What to do ->
Go through the data below. Pull out every line that has the word "causal".

==========

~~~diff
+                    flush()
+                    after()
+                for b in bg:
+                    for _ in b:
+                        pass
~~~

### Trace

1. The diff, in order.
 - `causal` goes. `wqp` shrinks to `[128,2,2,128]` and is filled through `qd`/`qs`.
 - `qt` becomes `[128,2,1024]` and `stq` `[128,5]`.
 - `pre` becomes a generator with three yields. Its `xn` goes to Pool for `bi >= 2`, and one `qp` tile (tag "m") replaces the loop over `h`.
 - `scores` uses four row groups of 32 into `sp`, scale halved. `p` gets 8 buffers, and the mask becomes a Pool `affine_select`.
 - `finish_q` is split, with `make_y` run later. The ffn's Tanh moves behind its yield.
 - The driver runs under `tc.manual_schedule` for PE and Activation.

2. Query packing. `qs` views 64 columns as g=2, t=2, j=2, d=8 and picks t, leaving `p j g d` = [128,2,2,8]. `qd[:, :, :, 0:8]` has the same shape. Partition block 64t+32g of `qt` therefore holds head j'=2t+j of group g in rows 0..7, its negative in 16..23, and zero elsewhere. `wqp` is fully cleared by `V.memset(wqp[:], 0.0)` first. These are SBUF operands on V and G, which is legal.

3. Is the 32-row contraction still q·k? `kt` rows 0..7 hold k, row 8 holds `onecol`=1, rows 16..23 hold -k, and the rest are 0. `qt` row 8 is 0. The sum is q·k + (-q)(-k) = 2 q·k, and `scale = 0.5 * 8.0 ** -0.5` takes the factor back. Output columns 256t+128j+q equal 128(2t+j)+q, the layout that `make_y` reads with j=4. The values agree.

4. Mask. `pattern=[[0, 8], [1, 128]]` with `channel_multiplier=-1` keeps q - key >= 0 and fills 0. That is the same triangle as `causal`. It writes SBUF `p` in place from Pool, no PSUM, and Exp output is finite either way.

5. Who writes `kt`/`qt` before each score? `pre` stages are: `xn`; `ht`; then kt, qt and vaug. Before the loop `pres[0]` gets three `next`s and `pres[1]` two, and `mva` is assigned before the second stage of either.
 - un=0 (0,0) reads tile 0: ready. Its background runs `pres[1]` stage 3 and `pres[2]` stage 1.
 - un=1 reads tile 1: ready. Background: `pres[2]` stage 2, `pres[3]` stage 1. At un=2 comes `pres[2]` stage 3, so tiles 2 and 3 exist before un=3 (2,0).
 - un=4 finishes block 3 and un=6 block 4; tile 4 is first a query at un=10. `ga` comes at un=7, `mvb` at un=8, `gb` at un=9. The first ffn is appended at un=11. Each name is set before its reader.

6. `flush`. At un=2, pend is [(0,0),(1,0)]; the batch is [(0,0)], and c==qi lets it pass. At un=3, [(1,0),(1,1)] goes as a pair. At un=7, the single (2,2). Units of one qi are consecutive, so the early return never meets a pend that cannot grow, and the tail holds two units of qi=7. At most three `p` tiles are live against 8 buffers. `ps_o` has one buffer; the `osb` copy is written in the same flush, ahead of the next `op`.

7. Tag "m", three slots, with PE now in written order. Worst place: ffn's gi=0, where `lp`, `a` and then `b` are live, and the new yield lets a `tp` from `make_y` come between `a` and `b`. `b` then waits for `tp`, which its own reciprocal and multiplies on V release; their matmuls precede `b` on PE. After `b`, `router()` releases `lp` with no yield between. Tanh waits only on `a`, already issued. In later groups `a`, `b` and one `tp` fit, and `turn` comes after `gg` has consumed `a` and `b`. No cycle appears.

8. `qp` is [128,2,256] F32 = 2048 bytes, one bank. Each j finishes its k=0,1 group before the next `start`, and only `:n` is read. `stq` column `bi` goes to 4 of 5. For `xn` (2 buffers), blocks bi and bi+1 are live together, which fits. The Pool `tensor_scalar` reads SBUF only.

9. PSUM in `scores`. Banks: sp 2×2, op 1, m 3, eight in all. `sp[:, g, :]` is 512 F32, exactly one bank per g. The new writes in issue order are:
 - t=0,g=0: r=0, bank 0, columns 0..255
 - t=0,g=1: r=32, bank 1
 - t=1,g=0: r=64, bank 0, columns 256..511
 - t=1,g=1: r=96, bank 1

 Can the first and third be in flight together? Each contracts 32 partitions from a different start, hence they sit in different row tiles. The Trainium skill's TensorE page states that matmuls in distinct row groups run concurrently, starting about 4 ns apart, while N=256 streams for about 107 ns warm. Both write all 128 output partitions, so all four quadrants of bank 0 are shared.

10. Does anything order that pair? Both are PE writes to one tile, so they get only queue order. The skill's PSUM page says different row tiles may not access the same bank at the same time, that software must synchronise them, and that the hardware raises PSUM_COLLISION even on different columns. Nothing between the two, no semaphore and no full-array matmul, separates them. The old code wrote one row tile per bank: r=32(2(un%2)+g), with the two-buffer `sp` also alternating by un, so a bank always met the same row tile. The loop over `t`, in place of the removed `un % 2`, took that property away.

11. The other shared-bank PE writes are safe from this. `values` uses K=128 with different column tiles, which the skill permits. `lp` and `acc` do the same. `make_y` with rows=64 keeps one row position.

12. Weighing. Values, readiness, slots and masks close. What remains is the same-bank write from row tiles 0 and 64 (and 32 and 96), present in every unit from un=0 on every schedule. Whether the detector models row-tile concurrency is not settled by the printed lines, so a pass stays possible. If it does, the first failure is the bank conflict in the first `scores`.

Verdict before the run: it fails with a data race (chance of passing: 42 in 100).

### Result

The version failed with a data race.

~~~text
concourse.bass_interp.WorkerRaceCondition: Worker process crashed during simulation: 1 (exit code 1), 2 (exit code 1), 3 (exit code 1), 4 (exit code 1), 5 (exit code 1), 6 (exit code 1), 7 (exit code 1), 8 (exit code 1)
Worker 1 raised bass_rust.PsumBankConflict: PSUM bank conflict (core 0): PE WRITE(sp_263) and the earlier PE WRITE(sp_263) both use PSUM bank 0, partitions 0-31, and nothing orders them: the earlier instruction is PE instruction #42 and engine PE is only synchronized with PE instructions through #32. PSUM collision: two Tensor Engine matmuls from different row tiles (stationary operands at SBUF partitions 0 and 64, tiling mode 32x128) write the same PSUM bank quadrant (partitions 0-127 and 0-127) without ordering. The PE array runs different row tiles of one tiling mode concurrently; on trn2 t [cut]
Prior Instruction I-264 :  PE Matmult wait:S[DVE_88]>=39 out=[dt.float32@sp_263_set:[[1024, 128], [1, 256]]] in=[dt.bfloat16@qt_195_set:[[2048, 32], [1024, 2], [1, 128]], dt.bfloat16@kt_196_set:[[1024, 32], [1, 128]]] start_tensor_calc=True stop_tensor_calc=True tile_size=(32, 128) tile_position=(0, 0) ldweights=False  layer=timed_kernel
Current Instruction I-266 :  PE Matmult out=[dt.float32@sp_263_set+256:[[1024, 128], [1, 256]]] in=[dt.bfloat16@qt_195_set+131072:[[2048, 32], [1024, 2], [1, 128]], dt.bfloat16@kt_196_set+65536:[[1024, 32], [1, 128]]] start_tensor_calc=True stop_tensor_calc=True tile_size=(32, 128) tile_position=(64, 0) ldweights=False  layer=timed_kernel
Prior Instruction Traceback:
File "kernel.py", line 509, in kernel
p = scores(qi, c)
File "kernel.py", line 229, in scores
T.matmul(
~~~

==========

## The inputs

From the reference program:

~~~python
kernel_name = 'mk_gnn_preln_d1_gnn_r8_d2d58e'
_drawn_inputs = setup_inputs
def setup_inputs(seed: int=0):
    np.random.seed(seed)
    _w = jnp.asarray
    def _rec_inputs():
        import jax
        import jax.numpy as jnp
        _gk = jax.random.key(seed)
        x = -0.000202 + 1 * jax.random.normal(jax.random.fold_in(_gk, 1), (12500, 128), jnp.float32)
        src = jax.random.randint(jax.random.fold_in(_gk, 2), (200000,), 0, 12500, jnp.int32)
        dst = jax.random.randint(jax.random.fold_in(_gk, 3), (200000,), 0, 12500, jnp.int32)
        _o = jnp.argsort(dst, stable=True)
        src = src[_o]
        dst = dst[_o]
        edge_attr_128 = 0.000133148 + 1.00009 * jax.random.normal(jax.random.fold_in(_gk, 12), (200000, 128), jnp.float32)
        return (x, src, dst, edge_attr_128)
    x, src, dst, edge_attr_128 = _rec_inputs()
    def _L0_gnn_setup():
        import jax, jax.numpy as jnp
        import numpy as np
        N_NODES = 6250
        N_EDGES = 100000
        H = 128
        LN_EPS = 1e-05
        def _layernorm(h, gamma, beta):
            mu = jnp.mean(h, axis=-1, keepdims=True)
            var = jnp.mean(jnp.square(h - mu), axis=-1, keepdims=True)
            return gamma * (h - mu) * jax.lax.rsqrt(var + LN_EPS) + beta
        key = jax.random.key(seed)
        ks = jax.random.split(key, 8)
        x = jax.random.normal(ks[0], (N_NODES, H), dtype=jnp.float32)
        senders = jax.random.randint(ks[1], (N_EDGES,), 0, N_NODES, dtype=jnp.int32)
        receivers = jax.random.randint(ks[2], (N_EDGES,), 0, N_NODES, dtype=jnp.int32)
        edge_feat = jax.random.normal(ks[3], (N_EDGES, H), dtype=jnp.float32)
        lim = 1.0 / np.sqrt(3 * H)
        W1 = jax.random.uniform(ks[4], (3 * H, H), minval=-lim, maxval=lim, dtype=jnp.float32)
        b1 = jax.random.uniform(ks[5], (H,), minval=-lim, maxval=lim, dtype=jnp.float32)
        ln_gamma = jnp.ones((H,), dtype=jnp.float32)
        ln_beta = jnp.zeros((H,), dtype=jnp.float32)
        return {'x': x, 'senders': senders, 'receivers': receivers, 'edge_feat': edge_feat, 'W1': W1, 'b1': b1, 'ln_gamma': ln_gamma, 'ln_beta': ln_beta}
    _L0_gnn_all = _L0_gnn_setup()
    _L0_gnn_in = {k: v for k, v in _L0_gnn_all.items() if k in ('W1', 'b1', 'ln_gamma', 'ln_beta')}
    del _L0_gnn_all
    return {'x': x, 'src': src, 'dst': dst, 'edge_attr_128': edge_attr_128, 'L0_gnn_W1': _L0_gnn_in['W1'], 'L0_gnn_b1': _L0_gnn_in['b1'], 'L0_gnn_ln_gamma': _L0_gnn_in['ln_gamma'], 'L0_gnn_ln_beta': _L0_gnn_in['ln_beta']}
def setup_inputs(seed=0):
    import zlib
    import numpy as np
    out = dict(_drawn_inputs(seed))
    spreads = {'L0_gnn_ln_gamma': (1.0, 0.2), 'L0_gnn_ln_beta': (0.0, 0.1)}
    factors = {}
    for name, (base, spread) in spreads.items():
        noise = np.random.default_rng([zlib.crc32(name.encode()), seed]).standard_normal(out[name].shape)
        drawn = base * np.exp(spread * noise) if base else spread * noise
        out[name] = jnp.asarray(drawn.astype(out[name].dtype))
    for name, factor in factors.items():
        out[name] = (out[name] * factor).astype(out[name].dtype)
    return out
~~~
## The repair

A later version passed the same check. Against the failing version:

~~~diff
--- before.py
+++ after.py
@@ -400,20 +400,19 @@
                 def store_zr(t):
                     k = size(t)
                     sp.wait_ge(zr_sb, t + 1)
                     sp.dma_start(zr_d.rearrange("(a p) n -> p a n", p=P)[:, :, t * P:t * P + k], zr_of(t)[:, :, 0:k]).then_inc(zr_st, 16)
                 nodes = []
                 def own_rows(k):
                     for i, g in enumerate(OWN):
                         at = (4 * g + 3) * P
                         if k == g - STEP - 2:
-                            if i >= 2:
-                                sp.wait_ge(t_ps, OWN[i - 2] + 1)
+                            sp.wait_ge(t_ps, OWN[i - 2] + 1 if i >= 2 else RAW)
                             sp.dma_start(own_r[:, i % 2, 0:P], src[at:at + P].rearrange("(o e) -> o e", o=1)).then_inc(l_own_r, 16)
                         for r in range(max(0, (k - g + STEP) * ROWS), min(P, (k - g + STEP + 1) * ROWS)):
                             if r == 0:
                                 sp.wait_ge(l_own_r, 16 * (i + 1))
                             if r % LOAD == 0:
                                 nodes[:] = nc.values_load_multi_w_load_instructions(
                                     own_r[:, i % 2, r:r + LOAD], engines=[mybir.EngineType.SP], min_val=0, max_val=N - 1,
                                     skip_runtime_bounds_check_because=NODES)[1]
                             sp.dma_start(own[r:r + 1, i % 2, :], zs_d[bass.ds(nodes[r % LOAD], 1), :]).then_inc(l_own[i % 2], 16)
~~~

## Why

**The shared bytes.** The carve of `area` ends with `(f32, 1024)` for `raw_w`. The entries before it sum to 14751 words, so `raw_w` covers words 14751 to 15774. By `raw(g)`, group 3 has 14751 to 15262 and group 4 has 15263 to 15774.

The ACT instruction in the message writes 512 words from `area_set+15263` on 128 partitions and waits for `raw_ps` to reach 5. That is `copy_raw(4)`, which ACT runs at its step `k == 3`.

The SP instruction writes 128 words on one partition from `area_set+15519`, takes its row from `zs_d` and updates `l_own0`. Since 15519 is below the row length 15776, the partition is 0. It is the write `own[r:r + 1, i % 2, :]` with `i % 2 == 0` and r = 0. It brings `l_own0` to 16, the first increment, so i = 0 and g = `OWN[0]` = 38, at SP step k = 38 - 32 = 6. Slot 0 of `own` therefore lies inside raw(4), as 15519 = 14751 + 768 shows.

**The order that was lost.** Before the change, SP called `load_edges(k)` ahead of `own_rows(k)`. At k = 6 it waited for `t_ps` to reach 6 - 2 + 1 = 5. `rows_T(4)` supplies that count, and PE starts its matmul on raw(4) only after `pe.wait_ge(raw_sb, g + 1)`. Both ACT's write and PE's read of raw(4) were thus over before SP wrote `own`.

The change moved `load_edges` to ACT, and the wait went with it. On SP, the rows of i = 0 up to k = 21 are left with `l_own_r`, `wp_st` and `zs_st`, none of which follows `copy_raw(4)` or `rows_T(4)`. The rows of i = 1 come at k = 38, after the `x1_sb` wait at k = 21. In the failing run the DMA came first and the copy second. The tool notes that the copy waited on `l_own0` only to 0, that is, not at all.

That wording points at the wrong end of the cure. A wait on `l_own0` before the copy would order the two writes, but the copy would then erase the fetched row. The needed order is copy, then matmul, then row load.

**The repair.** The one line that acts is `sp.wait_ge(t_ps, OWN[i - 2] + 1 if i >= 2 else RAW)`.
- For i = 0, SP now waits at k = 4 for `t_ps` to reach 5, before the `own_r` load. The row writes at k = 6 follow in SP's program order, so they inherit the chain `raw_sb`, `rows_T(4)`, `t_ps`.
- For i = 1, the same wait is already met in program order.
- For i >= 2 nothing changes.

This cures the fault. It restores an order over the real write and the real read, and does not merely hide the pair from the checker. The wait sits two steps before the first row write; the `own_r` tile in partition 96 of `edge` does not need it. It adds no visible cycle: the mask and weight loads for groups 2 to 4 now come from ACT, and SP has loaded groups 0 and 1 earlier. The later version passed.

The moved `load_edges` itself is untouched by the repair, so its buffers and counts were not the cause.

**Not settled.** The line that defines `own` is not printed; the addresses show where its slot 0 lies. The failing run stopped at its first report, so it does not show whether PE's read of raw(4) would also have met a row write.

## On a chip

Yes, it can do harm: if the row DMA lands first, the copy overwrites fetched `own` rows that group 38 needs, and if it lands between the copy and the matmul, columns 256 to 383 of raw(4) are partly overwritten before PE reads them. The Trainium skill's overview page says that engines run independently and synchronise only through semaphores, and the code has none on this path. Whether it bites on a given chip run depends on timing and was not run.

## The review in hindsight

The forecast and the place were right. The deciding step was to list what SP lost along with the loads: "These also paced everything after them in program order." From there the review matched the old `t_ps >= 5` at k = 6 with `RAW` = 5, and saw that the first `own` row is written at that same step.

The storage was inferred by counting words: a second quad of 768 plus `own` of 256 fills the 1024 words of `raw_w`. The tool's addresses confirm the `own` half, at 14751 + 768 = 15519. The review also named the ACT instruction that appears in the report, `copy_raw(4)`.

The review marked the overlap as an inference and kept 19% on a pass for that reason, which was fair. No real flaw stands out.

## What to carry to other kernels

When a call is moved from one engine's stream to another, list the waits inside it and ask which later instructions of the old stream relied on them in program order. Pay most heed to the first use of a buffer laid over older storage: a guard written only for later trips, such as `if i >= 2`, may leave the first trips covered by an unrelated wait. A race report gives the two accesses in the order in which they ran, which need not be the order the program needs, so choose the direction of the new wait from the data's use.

==========

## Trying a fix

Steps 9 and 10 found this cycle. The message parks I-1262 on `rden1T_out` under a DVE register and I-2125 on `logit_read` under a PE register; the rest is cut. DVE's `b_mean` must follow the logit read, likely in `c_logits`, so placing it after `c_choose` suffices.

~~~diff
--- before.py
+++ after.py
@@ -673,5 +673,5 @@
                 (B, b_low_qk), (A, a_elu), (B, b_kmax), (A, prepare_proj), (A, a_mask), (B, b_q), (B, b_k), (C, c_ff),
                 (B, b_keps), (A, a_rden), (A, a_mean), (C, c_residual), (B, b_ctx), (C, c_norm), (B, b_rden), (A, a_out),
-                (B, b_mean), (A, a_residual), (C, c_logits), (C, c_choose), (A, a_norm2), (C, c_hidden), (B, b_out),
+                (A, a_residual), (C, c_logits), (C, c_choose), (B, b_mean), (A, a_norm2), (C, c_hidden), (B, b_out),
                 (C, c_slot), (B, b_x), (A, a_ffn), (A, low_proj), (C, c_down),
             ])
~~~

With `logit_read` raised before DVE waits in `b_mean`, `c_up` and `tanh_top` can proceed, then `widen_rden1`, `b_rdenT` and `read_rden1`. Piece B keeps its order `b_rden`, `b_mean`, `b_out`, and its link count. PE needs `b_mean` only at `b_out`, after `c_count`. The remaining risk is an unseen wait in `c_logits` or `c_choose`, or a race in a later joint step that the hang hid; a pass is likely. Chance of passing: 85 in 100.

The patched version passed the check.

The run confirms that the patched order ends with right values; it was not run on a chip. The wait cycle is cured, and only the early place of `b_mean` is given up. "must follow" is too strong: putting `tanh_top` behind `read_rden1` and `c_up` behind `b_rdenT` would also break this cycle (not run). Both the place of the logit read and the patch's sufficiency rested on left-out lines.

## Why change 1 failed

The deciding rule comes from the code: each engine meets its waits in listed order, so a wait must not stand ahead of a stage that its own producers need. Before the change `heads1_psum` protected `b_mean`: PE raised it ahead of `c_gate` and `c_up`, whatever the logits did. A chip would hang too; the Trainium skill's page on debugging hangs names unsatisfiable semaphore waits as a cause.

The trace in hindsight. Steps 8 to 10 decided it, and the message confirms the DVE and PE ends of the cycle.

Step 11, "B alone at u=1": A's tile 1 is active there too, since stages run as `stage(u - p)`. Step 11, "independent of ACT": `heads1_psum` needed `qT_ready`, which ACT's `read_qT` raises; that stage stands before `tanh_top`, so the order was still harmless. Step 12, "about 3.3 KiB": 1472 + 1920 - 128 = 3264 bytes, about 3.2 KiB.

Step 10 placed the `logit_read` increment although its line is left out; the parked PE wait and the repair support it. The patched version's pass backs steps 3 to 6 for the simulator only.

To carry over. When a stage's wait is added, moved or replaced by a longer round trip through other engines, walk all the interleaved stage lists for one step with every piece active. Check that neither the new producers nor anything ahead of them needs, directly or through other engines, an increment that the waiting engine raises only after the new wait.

==========

Output for this task ->
 - `causal` goes. `wqp` shrinks to `[128,2,2,128]` and is filled through `qd`/`qs`.
4. Mask. `pattern=[[0, 8], [1, 128]]` with `channel_multiplier=-1` keeps q - key >= 0 and fills 0. That is the same triangle as `causal`. It writes SBUF `p` in place from Pool, no PSUM, and Exp output is finite either way.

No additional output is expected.